Atoms of Sodium and Caesium combined in the lab to shock the world.

Chemical reactions are known for their ‘stochastic’ encounters between elements that too if they are a decent match. But what if scientists want an exotic pairing of elements? What if scientists want a molecule which can be obtained by the atoms of elements which wouldn’t normally form a molecule? The way of seeing and performing chemical reactions may change drastically from now on as researchers from the US have just performed the world’s most precisely controlled chemical reaction scaling a reaction down as small as it can go, sticking together just two atoms from elements that wouldn’t normally form a molecule. Chemical reactions normally proceed through the random collisions of particles and are usually hit-and-miss affairs, where vast numbers of atoms are thrown together under the right conditions, and probability does the rest.

Laboratories in the past have created molecules by combining clusters of atoms, and the reactions were then measured in terms of averages. The goal was to gain additional insights on how molecules interact and to enable controls for reaction chemistry and design new quantum materials. A team of Harvard University researchers under the leadership of Kang-Kueng Ni began with just one atom of Sodium and Caesium each. They used laser ‘tweezers’ to set them to the different frequencies depending on their polarizabilities to manipulate individual atoms of these two alkali metals into close proximity, and provided a photon to help them bond into a single molecule. It is known as a ‘Photo Association’ reaction.

An interesting alloy like molecule was produced by these atoms. The method of creation used could pave a way to a much better understanding of reactions and this could lead to the kind of materials we might need in the future. Researchers say the discovery holds great promise for the future of quantum computing as the dipolar molecule constitutes a new type of qubit, the smallest unit of quantum information, which could lead to more-efficient devices in the future. The lead researcher, Kang Kueng Ni, said,

“The direction of quantum information processing is one of the things we’re excited about.”
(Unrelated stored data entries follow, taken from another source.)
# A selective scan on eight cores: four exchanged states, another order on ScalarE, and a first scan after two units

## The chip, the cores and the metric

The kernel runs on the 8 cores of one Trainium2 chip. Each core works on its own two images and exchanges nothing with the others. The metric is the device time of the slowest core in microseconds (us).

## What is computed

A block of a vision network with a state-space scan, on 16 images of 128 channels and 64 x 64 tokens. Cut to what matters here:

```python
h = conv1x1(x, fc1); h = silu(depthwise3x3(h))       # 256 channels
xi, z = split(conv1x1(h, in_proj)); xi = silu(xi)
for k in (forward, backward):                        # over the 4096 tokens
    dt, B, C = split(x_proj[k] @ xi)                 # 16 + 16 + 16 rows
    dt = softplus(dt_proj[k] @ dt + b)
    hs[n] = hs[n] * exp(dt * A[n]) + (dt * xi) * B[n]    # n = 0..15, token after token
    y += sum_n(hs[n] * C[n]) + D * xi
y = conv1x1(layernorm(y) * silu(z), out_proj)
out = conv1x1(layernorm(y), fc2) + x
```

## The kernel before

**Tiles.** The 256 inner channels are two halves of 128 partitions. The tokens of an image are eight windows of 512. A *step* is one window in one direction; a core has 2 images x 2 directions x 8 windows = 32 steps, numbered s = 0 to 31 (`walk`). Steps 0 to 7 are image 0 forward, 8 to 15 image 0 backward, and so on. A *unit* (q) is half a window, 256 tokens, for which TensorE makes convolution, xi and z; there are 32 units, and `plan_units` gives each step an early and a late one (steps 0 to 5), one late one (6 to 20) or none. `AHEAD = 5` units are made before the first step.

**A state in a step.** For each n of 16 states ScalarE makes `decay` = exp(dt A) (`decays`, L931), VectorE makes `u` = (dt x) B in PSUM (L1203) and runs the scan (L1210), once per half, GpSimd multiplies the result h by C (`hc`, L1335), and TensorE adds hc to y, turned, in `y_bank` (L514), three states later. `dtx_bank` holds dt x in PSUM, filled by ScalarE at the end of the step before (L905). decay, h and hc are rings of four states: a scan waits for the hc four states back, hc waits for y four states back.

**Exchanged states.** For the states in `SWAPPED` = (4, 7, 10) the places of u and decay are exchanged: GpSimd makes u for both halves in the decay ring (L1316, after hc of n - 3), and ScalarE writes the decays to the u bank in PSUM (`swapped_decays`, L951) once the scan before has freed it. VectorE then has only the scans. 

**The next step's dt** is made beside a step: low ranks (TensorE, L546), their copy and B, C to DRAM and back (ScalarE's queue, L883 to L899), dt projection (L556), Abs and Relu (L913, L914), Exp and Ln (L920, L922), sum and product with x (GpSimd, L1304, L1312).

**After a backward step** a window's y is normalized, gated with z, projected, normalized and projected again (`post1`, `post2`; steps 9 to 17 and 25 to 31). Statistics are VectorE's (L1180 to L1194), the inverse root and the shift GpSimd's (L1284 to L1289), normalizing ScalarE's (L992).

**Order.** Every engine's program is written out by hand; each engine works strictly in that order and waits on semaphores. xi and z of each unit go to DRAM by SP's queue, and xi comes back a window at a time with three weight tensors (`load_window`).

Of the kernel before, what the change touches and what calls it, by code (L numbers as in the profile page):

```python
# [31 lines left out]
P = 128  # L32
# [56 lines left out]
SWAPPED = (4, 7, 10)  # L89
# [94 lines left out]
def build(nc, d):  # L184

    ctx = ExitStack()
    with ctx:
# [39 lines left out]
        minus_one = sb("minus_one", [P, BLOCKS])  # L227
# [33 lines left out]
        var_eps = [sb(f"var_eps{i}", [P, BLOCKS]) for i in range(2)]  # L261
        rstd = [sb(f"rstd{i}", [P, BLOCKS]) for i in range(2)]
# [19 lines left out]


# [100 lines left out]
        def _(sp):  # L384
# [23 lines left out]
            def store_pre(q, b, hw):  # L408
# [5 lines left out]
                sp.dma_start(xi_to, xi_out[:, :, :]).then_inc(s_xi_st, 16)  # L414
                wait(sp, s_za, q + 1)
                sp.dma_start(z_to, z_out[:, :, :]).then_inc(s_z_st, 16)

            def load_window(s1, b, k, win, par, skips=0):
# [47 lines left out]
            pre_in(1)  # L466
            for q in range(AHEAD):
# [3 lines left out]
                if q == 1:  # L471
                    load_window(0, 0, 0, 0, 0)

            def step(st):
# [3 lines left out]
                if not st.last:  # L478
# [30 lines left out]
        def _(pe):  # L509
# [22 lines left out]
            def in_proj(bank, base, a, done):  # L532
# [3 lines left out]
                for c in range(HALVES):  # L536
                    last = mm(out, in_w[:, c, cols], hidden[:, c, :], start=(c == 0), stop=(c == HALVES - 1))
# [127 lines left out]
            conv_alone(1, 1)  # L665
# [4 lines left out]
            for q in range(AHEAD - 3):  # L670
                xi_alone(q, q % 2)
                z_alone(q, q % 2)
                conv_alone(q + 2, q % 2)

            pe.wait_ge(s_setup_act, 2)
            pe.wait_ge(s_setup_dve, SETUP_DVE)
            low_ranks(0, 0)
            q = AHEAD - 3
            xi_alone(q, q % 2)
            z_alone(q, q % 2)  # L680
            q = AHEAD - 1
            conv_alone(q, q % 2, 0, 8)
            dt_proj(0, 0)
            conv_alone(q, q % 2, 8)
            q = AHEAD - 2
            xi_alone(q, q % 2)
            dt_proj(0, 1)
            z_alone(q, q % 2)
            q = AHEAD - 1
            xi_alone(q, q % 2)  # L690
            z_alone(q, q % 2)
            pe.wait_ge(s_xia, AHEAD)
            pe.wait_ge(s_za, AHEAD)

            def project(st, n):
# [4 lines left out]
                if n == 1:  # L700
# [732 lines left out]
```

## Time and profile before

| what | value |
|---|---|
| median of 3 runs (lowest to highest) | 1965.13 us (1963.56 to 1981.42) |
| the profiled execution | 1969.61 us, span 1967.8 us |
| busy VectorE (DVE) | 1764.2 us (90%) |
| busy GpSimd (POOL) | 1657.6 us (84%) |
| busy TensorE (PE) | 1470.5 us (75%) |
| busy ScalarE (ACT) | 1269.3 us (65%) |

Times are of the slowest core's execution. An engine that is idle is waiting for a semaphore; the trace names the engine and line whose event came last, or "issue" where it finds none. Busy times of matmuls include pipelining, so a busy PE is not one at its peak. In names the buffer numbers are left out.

If these two atoms happen to be close enough with the right energy, a connection can be formed no matter how improbable it sounds but it doesn’t seem impossible.

The whole experiment was conducted in an ultra-high vacuum, with very low density. In order to achieve this perfect mix of energy and timing, the researchers held single atoms in overlapping magneto-optical traps and pelted them with photons to cool them down to a fraction of a degree above absolute zero. Meanwhile, they used a pair of lasers tuned to create an electrical effect, causing each atom to move towards each laser’s focus as if they were pulled into two sci-fi tractor beams. Ni says that the next step would be to create molecules by combining them while in a ground state, rather than an excited one with the goal of creating longer lived molecules.
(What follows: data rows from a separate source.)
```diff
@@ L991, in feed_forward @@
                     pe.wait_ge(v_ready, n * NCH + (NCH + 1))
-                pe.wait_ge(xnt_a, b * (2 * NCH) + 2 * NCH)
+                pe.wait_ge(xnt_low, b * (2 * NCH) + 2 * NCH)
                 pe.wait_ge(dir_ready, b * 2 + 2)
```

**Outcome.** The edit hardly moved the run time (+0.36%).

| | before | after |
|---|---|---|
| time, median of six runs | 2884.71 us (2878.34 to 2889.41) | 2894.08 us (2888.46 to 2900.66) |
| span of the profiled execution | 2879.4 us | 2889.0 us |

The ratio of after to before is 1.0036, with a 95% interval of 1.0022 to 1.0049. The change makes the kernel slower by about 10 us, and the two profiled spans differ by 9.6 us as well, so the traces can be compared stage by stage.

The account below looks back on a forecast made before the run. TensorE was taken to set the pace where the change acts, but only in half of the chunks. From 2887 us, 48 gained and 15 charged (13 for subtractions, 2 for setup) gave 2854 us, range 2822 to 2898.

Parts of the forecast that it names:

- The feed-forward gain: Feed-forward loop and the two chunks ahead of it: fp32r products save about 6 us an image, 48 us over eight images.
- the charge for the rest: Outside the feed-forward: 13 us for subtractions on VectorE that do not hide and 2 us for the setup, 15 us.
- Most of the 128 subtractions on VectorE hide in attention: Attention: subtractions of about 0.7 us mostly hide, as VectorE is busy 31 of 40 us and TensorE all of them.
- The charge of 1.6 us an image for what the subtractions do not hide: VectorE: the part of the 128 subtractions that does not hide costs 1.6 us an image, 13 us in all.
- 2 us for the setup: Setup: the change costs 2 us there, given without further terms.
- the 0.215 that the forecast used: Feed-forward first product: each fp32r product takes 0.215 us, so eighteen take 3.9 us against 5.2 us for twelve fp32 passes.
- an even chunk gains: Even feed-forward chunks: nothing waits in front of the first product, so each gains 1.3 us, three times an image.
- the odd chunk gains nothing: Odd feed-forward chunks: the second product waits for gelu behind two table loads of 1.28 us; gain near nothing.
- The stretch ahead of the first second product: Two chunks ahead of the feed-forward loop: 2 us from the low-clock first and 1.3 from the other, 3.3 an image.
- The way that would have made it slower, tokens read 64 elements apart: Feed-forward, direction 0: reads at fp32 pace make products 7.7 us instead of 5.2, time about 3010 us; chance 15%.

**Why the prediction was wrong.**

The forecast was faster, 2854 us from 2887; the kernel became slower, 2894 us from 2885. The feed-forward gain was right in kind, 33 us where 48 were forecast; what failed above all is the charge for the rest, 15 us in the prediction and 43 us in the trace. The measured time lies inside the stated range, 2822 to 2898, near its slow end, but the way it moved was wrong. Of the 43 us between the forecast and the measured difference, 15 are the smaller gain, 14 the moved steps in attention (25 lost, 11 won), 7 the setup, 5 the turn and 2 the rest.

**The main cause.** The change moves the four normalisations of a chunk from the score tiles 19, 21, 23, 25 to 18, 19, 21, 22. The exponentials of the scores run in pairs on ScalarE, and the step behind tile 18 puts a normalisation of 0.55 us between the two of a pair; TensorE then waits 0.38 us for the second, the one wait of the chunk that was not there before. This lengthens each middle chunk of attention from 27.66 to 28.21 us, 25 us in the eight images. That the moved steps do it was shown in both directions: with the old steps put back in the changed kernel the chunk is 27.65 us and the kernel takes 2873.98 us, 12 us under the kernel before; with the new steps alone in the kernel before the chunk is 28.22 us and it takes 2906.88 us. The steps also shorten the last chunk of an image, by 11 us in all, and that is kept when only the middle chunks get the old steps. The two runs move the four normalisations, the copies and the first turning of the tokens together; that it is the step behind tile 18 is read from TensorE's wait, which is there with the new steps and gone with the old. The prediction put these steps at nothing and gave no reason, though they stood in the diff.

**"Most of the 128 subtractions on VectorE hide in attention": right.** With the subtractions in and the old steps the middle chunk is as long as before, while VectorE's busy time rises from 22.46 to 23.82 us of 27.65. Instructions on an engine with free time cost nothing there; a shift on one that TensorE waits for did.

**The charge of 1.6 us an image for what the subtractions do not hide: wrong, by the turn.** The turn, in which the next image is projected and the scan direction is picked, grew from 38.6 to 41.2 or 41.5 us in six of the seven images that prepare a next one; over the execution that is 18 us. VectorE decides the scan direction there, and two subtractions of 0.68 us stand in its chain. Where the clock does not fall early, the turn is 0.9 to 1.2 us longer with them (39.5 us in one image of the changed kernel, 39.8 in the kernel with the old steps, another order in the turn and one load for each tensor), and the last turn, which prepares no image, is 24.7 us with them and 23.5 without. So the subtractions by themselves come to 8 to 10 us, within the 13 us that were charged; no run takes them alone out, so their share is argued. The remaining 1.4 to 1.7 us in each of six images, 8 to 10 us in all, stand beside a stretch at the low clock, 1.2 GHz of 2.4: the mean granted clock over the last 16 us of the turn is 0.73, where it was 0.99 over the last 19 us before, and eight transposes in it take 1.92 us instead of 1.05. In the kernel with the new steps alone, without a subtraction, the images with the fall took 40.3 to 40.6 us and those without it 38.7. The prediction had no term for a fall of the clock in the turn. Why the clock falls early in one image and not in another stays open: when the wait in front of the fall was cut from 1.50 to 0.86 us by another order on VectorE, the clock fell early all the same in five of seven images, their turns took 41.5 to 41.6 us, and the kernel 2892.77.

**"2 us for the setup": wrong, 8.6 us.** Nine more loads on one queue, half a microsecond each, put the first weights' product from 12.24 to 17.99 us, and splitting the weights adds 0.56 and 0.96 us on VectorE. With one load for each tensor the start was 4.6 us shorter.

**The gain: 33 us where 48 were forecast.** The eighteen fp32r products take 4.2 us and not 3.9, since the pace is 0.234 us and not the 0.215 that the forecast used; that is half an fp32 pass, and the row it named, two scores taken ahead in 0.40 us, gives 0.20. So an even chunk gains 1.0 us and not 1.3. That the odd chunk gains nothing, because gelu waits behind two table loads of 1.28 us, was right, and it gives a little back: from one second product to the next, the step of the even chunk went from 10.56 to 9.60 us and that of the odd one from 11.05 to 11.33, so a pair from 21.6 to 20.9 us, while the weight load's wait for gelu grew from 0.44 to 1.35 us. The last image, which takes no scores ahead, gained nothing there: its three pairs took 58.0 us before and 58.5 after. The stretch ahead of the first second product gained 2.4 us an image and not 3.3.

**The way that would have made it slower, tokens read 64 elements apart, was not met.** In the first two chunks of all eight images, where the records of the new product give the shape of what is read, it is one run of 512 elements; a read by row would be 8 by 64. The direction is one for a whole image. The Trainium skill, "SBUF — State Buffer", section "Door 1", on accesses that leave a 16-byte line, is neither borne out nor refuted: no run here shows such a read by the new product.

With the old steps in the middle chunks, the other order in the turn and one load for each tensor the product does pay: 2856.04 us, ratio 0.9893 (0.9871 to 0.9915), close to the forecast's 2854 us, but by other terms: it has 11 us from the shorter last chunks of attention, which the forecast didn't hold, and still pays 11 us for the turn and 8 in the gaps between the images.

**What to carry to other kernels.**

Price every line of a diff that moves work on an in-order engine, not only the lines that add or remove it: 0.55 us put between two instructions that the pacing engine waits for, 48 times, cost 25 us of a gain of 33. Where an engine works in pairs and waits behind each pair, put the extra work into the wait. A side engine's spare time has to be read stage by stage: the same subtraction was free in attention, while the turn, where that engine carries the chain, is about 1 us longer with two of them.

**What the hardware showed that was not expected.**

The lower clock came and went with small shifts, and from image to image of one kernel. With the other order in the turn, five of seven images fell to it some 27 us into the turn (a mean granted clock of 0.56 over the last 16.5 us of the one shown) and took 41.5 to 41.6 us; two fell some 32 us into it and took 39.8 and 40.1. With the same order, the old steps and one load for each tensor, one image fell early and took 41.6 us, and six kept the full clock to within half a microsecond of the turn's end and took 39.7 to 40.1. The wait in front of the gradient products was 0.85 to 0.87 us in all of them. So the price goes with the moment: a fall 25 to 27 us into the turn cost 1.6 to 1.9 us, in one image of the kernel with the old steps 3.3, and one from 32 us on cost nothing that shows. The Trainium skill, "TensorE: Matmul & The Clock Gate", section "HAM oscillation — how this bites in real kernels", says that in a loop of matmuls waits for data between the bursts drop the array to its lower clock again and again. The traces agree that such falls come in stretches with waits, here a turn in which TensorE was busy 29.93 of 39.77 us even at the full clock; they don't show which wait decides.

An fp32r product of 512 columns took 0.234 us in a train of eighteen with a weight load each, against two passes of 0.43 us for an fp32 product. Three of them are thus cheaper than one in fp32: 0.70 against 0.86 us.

“I think that a lot of scientists will follow, now that we have shown what is possible. This study was motivated by a few different things. In general, we are interested in a fundamental study to see how physical interaction and chemical reaction contribute to making phenomena complex. We wanted to take the simplest case, the laws of quantum mechanics, which are the underlying laws of nature. Our quantum pieces will then build up to something more complex; that was the initial motivation. Certainly, the work is not finished, but this is one breakthrough step.”
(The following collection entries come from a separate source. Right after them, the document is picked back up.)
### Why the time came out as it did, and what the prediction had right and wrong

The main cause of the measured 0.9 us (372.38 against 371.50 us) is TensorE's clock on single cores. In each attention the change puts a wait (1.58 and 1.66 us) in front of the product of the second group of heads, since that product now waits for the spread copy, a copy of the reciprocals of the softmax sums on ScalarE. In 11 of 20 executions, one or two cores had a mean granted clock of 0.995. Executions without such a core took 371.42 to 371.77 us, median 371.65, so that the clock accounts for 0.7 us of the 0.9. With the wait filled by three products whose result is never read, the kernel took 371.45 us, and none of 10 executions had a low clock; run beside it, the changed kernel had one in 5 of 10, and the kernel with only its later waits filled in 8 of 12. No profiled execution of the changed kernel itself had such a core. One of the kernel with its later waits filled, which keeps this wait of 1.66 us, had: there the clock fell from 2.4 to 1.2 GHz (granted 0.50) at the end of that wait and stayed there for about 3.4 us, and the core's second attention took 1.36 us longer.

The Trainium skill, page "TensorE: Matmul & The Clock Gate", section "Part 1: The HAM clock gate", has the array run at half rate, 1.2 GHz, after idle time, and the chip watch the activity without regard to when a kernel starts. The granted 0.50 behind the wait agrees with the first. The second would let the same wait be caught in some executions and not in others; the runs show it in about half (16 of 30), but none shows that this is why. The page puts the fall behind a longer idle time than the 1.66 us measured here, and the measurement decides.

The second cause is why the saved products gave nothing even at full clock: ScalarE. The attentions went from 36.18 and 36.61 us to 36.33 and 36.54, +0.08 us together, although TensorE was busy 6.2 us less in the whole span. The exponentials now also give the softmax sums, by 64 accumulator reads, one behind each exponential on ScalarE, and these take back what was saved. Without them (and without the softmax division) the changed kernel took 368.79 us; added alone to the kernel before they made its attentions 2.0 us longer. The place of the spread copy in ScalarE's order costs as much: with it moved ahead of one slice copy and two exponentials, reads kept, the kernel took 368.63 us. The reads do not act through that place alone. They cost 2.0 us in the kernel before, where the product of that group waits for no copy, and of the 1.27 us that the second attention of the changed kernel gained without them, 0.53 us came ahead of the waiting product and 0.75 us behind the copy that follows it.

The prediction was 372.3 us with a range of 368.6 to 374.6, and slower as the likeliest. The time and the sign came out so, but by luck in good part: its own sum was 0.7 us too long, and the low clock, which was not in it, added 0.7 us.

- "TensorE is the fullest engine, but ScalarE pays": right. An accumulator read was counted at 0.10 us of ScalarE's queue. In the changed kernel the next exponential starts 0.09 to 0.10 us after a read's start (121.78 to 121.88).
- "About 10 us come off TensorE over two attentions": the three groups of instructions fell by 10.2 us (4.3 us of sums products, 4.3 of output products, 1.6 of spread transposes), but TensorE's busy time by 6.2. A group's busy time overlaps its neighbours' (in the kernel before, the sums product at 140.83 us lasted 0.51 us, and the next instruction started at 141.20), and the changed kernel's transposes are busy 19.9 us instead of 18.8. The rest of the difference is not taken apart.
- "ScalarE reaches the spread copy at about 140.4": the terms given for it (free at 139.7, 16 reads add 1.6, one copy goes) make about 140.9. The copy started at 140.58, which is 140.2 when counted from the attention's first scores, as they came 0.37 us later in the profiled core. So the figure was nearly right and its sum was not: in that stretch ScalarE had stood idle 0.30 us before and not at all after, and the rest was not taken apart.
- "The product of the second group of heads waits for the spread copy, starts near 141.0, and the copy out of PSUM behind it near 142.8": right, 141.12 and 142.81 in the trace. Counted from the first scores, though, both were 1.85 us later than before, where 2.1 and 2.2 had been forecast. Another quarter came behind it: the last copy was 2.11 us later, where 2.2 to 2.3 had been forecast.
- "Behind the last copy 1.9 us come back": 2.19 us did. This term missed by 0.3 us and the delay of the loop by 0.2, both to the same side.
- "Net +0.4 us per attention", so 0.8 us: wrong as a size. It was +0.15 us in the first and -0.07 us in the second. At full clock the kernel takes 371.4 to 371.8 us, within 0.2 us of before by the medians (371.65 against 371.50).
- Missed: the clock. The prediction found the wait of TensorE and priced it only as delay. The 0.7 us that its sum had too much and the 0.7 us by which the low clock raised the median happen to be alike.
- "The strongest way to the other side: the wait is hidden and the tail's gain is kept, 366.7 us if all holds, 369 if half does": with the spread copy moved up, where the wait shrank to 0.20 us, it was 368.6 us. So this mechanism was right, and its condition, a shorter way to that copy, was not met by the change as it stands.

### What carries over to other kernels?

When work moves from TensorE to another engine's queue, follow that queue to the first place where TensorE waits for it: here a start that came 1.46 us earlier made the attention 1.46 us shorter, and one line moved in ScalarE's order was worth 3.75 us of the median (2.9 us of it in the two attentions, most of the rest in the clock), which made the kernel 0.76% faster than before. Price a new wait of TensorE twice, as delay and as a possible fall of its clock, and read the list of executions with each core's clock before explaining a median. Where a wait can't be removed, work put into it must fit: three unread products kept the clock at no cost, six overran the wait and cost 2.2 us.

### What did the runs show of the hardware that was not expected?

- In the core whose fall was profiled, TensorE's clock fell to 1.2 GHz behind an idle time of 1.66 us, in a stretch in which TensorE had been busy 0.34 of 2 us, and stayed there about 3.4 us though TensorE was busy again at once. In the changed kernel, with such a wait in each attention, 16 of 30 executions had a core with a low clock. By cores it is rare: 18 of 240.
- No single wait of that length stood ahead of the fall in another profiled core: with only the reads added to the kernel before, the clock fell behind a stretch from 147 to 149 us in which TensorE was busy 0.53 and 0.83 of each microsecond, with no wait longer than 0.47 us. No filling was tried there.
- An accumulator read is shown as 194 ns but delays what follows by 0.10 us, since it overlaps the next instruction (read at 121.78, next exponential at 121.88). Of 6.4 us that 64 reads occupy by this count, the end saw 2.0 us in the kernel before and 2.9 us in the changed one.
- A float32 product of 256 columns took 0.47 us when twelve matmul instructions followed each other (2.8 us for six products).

The ultimate goal would be the creation of quantum components for the next generation of computing and control of molecular interactions. For this kind of a chemical reaction, nothing can be left to a chance. Kang-Kueng Ni has added a hope by saying that if one dipolar molecule can be created in the lab, bigger and more complex ones can be made as well. Other scientists also jumped into the hype by showing their excitement over the results of the experiment. Jun Ye, a representative of the US National Institute of Standards and Technology, expressed his delight in the following words:

“The experimental demonstration represents for the first time that a chemical reaction process is deterministically controlled. Control of molecular interactions, including reaction, at the most fundamental level, has been a long-standing goal in physical science.”